У воротец в огород столкнулся с матерью. Она несла в переднике вымытую картошку и заговорила взволнованным голосом, оглядываясь на двор:
— Я, чай, за тобой. Ночь на дворе, вовсе заработался. А там гости к нам. А спроси чьи, и не скажу. Из-за Туринска где-то. Ведь он, мужичок-то, имя свое сказывал, дай бог памяти…
— Не Марей? — подсказал Семен.
— Марей, Марей, будь он живой. Складный такой. И девка с ним. На трех лошадях.
— Большеглазая?
— Кто их мерял. Глаза как глаза. Так они кто, Сеня?
— Матушка, милая ты моя, сейчас все узнаем. — Семен одернул с плеч внапашку надетый пиджак и, размахивая им, побежал по борозде. Но у бани остановился, в бочонке с водой ополоснул руки, примочил на затылке волосы. Мать подошла, уже догадываясь о чем-то, про себя улыбаясь, но Семен перехватил ее настроение.
— Глаза-то большие, говоришь?
— Нешто я говорила?
— И звать — не знаешь?
— И звать — не знаю.
Мать вспомнила чернявую, цыганского обличья, приехавшую девушку, в которой все дышало свежестью, радостью молодой жизни, и рассмеялась:
— Да ведь, кажись, Варварой звать-то.
— Ну, мать, убила. — Семен сел на лавочку у стены бани и, хлопнув себя по коленям, схватился за голову: — Пиши, срезан под корень. — Он взял руки матери, рассыпал у ней картошку и, спрятав в них свое лицо, радостно всхлипнул.
— Вот и тот был чисто такой же выходки.
— Ой, не то, мать. Не то. Не то. Ты иди давай. А я сейчас. Надо же как.
— Вот и иди, все рассыпал у меня. — Мать наклонилась и стала в темной траве собирать картошку, а Семен, вспомнив, что одет прилично, отряхнул от пыли брюки, увядшим и мягким лопухом вытер сапоги, но воротник рубахи не застегнул и с удовольствием сознавал, что идет не с гулянья. «Вот то-то и есть, знай работай, а награда тебя найдет», — согласился Семен с беспокоившими его мыслями и бодро вошел во двор.
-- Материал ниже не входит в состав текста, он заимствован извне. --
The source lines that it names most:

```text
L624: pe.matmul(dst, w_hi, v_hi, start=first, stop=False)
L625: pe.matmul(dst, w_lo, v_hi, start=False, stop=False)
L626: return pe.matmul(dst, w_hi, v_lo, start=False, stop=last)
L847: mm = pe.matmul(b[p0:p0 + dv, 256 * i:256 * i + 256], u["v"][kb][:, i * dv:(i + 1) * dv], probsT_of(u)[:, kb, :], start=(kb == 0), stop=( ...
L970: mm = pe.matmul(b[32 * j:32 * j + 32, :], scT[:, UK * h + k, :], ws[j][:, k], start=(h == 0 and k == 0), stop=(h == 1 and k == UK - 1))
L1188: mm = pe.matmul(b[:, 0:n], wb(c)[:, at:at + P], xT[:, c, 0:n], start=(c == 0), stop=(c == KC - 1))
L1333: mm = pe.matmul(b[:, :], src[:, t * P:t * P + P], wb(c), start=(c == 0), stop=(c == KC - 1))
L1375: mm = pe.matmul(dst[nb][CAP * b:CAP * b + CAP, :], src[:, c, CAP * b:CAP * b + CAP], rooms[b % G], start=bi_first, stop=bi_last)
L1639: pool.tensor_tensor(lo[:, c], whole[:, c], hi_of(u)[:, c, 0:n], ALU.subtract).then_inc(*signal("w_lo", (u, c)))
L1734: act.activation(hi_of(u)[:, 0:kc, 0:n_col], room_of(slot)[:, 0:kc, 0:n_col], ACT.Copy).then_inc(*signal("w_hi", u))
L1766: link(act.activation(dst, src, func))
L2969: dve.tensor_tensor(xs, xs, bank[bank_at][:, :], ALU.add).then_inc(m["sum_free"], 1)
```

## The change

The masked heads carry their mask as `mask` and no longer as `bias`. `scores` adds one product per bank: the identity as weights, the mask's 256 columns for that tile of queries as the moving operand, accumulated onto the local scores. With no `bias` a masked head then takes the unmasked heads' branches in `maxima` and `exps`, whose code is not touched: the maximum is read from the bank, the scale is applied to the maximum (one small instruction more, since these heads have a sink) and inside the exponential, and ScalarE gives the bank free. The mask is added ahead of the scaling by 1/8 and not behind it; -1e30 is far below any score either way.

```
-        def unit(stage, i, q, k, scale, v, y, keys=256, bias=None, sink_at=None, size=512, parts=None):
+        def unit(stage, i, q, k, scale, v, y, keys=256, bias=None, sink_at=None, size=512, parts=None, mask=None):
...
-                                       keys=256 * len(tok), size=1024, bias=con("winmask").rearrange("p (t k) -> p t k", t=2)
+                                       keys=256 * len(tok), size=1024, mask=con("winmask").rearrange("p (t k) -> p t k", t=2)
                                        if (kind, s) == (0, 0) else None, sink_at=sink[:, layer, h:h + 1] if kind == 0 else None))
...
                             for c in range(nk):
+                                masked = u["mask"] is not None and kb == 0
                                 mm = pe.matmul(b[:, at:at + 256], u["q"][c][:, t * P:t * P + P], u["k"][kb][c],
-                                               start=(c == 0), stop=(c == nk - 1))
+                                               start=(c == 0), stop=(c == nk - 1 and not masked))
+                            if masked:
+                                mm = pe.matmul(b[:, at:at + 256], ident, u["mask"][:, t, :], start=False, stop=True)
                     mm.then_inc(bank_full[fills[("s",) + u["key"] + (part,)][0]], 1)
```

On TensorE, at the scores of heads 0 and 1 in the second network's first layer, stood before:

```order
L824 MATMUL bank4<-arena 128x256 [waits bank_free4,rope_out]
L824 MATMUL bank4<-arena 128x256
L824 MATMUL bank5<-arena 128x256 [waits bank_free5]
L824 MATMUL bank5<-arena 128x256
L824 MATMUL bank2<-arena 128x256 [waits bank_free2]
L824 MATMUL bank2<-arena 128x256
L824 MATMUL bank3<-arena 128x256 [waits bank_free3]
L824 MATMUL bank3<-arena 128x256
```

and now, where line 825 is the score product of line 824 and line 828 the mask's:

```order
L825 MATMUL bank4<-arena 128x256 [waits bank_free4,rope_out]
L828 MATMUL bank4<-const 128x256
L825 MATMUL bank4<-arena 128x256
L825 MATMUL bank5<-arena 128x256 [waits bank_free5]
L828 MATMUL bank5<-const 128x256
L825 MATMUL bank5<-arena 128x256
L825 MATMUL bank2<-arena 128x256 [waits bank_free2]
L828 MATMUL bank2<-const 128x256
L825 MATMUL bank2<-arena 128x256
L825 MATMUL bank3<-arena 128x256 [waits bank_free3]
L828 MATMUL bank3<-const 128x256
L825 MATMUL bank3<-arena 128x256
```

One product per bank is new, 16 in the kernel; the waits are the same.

Во дворе привязанные к телегам стояли чужие кони. Потные и не поенные сгоряча после дороги, они, увидев человека, проходящего мимо колодца, забеспокоились, за-переступали и натянули поводья. Тот, что стоял ближе всех, подал голос, и Семен узнал в нем Мареева Рыжка. Рыжко показался Семену высоким и длинным, видимо, вытянулся, заматерел и набрал силу на щедрых летних кормах. Семен обрадовался знакомой лошади, как радовался всему, что видел вокруг себя, и не спешил подниматься в дом, желая понять минуты радостного волнения.